** What to produce **
If a line below includes the string "still", copy it.

** Material for this exercise **
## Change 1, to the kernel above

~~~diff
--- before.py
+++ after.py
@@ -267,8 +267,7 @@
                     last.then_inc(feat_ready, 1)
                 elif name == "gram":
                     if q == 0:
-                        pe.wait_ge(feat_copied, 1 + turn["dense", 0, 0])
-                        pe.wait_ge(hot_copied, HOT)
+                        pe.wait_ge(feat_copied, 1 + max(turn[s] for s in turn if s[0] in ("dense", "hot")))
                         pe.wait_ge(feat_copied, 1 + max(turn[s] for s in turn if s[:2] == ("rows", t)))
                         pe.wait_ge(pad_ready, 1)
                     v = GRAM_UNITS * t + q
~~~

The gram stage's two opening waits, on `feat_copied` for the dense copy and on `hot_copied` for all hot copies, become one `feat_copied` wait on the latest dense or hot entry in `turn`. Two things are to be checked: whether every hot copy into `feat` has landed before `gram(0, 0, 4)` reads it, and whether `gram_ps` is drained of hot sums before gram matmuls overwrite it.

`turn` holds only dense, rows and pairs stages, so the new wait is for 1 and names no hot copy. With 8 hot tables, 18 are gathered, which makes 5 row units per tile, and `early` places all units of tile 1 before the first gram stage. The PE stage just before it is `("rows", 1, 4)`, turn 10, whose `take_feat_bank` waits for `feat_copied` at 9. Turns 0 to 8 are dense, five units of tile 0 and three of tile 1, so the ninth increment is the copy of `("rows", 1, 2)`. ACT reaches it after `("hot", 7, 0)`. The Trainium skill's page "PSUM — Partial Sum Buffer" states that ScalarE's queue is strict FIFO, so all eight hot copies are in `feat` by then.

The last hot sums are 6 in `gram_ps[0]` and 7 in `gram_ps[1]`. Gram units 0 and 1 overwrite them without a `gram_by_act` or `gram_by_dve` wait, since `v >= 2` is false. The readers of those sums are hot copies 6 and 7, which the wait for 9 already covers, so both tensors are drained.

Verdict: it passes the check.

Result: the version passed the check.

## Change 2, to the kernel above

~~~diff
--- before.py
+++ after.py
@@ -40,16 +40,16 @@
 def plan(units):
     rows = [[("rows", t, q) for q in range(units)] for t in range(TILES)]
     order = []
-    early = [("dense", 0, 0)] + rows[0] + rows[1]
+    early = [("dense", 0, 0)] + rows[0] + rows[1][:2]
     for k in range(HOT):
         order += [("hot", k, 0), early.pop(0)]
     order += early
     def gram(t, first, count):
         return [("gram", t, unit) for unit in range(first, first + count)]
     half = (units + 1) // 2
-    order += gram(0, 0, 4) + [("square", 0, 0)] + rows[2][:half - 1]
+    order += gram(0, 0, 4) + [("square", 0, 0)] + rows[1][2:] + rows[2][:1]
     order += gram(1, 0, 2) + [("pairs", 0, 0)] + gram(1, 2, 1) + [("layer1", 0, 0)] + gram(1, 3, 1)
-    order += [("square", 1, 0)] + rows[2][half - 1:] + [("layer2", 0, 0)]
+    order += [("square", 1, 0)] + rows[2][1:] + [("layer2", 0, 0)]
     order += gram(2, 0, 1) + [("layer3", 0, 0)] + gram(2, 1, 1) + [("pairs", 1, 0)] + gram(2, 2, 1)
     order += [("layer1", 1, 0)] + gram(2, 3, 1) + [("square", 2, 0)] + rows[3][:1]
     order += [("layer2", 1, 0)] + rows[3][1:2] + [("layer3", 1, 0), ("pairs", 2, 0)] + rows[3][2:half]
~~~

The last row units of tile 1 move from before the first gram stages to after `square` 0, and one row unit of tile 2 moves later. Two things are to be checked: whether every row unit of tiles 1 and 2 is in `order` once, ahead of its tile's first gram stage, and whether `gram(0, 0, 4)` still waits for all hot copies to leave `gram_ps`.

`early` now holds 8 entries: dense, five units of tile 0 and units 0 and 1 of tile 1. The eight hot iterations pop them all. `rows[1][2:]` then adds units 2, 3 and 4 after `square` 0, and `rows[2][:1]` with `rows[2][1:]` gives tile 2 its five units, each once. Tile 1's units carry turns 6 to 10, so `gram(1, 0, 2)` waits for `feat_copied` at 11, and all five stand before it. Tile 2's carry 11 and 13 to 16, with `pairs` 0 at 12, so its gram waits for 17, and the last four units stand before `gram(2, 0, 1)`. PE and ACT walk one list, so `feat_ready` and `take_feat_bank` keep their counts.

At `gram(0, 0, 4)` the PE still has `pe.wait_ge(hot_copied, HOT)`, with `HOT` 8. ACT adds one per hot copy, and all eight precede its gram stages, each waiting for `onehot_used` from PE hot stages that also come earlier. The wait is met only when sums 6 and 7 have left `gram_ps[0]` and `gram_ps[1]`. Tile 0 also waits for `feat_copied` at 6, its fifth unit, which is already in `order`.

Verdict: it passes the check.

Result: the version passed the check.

** Response box **
The last row units of tile 1 move from before the first gram stages to after `square` 0, and one row unit of tile 2 moves later. Two things are to be checked: whether every row unit of tiles 1 and 2 is in `order` once, ahead of its tile's first gram stage, and whether `gram(0, 0, 4)` still waits for all hot copies to leave `gram_ps`.
At `gram(0, 0, 4)` the PE still has `pe.wait_ge(hot_copied, HOT)`, with `HOT` 8. ACT adds one per hot copy, and all eight precede its gram stages, each waiting for `onehot_used` from PE hot stages that also come earlier. The wait is met only when sums 6 and 7 have left `gram_ps[0]` and `gram_ps[1]`. Tile 0 also waits for `feat_copied` at 6, its fifth unit, which is already in `order`.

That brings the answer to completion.